_TASK DESCRIPTION_
All the data must be output exactly as given.
**** RAW DATA
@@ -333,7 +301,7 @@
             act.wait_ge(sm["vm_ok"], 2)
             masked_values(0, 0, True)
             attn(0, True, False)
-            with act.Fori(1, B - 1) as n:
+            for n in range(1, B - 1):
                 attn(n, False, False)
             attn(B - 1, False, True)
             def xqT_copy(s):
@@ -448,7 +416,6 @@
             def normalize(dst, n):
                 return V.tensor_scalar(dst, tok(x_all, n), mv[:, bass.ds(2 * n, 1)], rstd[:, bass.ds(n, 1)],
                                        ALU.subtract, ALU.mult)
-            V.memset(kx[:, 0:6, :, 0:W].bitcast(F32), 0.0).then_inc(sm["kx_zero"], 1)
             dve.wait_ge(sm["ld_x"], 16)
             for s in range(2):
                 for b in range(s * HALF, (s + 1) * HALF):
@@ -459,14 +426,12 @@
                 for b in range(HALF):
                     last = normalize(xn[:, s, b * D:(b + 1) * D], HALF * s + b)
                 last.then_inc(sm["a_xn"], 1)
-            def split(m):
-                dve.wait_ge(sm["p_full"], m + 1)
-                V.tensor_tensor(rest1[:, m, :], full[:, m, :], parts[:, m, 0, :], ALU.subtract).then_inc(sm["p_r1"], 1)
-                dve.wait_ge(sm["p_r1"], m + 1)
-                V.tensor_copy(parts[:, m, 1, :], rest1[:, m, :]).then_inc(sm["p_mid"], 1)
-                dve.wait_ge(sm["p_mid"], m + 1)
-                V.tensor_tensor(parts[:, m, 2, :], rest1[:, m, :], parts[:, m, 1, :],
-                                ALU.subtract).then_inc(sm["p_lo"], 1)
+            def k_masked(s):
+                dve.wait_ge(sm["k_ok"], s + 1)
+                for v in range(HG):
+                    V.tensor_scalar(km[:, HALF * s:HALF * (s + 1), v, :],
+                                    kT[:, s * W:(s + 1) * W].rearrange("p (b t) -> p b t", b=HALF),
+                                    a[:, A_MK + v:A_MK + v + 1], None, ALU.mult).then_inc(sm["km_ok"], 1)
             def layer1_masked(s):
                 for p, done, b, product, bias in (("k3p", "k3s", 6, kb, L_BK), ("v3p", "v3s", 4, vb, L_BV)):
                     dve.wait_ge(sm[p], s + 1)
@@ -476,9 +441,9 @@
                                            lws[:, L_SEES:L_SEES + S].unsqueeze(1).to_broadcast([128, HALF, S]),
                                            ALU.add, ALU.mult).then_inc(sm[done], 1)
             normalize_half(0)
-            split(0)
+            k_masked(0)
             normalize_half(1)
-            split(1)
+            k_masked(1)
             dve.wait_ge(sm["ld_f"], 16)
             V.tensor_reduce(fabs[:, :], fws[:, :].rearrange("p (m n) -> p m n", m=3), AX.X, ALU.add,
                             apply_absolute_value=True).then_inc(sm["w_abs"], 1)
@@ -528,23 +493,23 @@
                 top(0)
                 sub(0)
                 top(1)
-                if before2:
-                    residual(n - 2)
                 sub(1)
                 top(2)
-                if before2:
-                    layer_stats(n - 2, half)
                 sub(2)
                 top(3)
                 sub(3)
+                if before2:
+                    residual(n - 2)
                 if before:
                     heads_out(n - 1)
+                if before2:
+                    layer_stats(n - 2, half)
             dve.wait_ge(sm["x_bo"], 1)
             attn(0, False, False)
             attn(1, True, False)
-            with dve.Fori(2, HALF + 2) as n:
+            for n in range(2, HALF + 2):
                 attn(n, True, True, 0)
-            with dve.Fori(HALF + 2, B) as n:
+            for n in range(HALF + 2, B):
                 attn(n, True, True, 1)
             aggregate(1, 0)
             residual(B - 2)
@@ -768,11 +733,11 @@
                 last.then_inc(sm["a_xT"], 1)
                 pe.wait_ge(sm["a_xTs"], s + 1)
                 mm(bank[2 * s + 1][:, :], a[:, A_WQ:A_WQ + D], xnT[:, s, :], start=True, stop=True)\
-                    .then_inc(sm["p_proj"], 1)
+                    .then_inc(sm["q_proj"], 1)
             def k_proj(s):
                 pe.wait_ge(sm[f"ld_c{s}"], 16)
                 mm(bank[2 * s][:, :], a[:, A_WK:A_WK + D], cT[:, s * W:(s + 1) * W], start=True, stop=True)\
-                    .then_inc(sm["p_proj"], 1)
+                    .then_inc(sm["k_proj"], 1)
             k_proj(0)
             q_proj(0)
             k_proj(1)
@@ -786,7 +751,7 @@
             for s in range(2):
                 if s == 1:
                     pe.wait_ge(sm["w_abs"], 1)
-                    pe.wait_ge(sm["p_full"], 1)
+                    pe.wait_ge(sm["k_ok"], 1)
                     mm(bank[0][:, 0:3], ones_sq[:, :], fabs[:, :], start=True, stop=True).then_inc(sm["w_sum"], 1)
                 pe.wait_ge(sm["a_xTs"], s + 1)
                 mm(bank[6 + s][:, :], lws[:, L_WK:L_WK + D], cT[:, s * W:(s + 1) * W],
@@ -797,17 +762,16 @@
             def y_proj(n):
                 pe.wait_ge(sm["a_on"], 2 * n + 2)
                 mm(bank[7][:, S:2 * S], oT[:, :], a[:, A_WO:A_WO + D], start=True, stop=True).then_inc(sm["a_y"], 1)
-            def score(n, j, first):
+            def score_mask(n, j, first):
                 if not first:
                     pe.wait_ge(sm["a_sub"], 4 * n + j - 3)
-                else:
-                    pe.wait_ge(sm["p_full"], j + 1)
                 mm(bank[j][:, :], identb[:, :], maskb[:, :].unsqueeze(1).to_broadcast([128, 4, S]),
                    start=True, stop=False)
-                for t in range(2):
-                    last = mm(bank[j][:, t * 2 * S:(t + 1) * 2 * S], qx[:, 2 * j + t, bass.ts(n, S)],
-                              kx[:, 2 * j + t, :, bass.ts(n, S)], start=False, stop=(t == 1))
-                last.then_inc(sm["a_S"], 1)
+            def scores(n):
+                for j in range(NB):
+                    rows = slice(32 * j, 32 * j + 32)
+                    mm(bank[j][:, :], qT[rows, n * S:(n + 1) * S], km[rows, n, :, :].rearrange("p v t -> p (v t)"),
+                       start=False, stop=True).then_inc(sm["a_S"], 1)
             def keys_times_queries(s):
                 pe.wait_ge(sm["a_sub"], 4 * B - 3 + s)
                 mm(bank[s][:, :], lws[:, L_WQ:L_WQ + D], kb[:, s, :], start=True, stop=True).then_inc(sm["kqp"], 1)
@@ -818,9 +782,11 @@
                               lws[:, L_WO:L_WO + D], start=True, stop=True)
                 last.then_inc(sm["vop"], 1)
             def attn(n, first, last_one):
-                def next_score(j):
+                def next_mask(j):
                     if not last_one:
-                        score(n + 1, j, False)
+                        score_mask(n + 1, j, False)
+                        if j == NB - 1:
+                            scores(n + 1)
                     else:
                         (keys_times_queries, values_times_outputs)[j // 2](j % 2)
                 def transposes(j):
********
_ANSWER FOR THE TASK_
@@ -333,7 +301,7 @@
             act.wait_ge(sm["vm_ok"], 2)
             masked_values(0, 0, True)
             attn(0, True, False)
-            with act.Fori(1, B - 1) as n:
+            for n in range(1, B - 1):
                 attn(n, False, False)
             attn(B - 1, False, True)
             def xqT_copy(s):
@@ -448,7 +416,6 @@
             def normalize(dst, n):
                 return V.tensor_scalar(dst, tok(x_all, n), mv[:, bass.ds(2 * n, 1)], rstd[:, bass.ds(n, 1)],
                                        ALU.subtract, ALU.mult)
-            V.memset(kx[:, 0:6, :, 0:W].bitcast(F32), 0.0).then_inc(sm["kx_zero"], 1)
             dve.wait_ge(sm["ld_x"], 16)
             for s in range(2):
                 for b in range(s * HALF, (s + 1) * HALF):
@@ -459,14 +426,12 @@
                 for b in range(HALF):
                     last = normalize(xn[:, s, b * D:(b + 1) * D], HALF * s + b)
                 last.then_inc(sm["a_xn"], 1)
-            def split(m):
-                dve.wait_ge(sm["p_full"], m + 1)
-                V.tensor_tensor(rest1[:, m, :], full[:, m, :], parts[:, m, 0, :], ALU.subtract).then_inc(sm["p_r1"], 1)
-                dve.wait_ge(sm["p_r1"], m + 1)
-                V.tensor_copy(parts[:, m, 1, :], rest1[:, m, :]).then_inc(sm["p_mid"], 1)
-                dve.wait_ge(sm["p_mid"], m + 1)
-                V.tensor_tensor(parts[:, m, 2, :], rest1[:, m, :], parts[:, m, 1, :],
-                                ALU.subtract).then_inc(sm["p_lo"], 1)
+            def k_masked(s):
+                dve.wait_ge(sm["k_ok"], s + 1)
+                for v in range(HG):
+                    V.tensor_scalar(km[:, HALF * s:HALF * (s + 1), v, :],
+                                    kT[:, s * W:(s + 1) * W].rearrange("p (b t) -> p b t", b=HALF),
+                                    a[:, A_MK + v:A_MK + v + 1], None, ALU.mult).then_inc(sm["km_ok"], 1)
             def layer1_masked(s):
                 for p, done, b, product, bias in (("k3p", "k3s", 6, kb, L_BK), ("v3p", "v3s", 4, vb, L_BV)):
                     dve.wait_ge(sm[p], s + 1)
@@ -476,9 +441,9 @@
                                            lws[:, L_SEES:L_SEES + S].unsqueeze(1).to_broadcast([128, HALF, S]),
                                            ALU.add, ALU.mult).then_inc(sm[done], 1)
             normalize_half(0)
-            split(0)
+            k_masked(0)
             normalize_half(1)
-            split(1)
+            k_masked(1)
             dve.wait_ge(sm["ld_f"], 16)
             V.tensor_reduce(fabs[:, :], fws[:, :].rearrange("p (m n) -> p m n", m=3), AX.X, ALU.add,
                             apply_absolute_value=True).then_inc(sm["w_abs"], 1)
@@ -528,23 +493,23 @@
                 top(0)
                 sub(0)
                 top(1)
-                if before2:
-                    residual(n - 2)
                 sub(1)
                 top(2)
-                if before2:
-                    layer_stats(n - 2, half)
                 sub(2)
                 top(3)
                 sub(3)
+                if before2:
+                    residual(n - 2)
                 if before:
                     heads_out(n - 1)
+                if before2:
+                    layer_stats(n - 2, half)
             dve.wait_ge(sm["x_bo"], 1)
             attn(0, False, False)
             attn(1, True, False)
-            with dve.Fori(2, HALF + 2) as n:
+            for n in range(2, HALF + 2):
                 attn(n, True, True, 0)
-            with dve.Fori(HALF + 2, B) as n:
+            for n in range(HALF + 2, B):
                 attn(n, True, True, 1)
             aggregate(1, 0)
             residual(B - 2)
@@ -768,11 +733,11 @@
                 last.then_inc(sm["a_xT"], 1)
                 pe.wait_ge(sm["a_xTs"], s + 1)
                 mm(bank[2 * s + 1][:, :], a[:, A_WQ:A_WQ + D], xnT[:, s, :], start=True, stop=True)\
-                    .then_inc(sm["p_proj"], 1)
+                    .then_inc(sm["q_proj"], 1)
             def k_proj(s):
                 pe.wait_ge(sm[f"ld_c{s}"], 16)
                 mm(bank[2 * s][:, :], a[:, A_WK:A_WK + D], cT[:, s * W:(s + 1) * W], start=True, stop=True)\
-                    .then_inc(sm["p_proj"], 1)
+                    .then_inc(sm["k_proj"], 1)
             k_proj(0)
             q_proj(0)
             k_proj(1)
@@ -786,7 +751,7 @@
             for s in range(2):
                 if s == 1:
                     pe.wait_ge(sm["w_abs"], 1)
-                    pe.wait_ge(sm["p_full"], 1)
+                    pe.wait_ge(sm["k_ok"], 1)
                     mm(bank[0][:, 0:3], ones_sq[:, :], fabs[:, :], start=True, stop=True).then_inc(sm["w_sum"], 1)
                 pe.wait_ge(sm["a_xTs"], s + 1)
                 mm(bank[6 + s][:, :], lws[:, L_WK:L_WK + D], cT[:, s * W:(s + 1) * W],
@@ -797,17 +762,16 @@
             def y_proj(n):
                 pe.wait_ge(sm["a_on"], 2 * n + 2)
                 mm(bank[7][:, S:2 * S], oT[:, :], a[:, A_WO:A_WO + D], start=True, stop=True).then_inc(sm["a_y"], 1)
-            def score(n, j, first):
+            def score_mask(n, j, first):
                 if not first:
                     pe.wait_ge(sm["a_sub"], 4 * n + j - 3)
-                else:
-                    pe.wait_ge(sm["p_full"], j + 1)
                 mm(bank[j][:, :], identb[:, :], maskb[:, :].unsqueeze(1).to_broadcast([128, 4, S]),
                    start=True, stop=False)
-                for t in range(2):
-                    last = mm(bank[j][:, t * 2 * S:(t + 1) * 2 * S], qx[:, 2 * j + t, bass.ts(n, S)],
-                              kx[:, 2 * j + t, :, bass.ts(n, S)], start=False, stop=(t == 1))
-                last.then_inc(sm["a_S"], 1)
+            def scores(n):
+                for j in range(NB):
+                    rows = slice(32 * j, 32 * j + 32)
+                    mm(bank[j][:, :], qT[rows, n * S:(n + 1) * S], km[rows, n, :, :].rearrange("p v t -> p (v t)"),
+                       start=False, stop=True).then_inc(sm["a_S"], 1)
             def keys_times_queries(s):
                 pe.wait_ge(sm["a_sub"], 4 * B - 3 + s)
                 mm(bank[s][:, :], lws[:, L_WQ:L_WQ + D], kb[:, s, :], start=True, stop=True).then_inc(sm["kqp"], 1)
@@ -818,9 +782,11 @@
                               lws[:, L_WO:L_WO + D], start=True, stop=True)
                 last.then_inc(sm["vop"], 1)
             def attn(n, first, last_one):
-                def next_score(j):
+                def next_mask(j):
                     if not last_one:
-                        score(n + 1, j, False)
+                        score_mask(n + 1, j, False)
+                        if j == NB - 1:
+                            scores(n + 1)
                     else:
                         (keys_times_queries, values_times_outputs)[j // 2](j % 2)
                 def transposes(j):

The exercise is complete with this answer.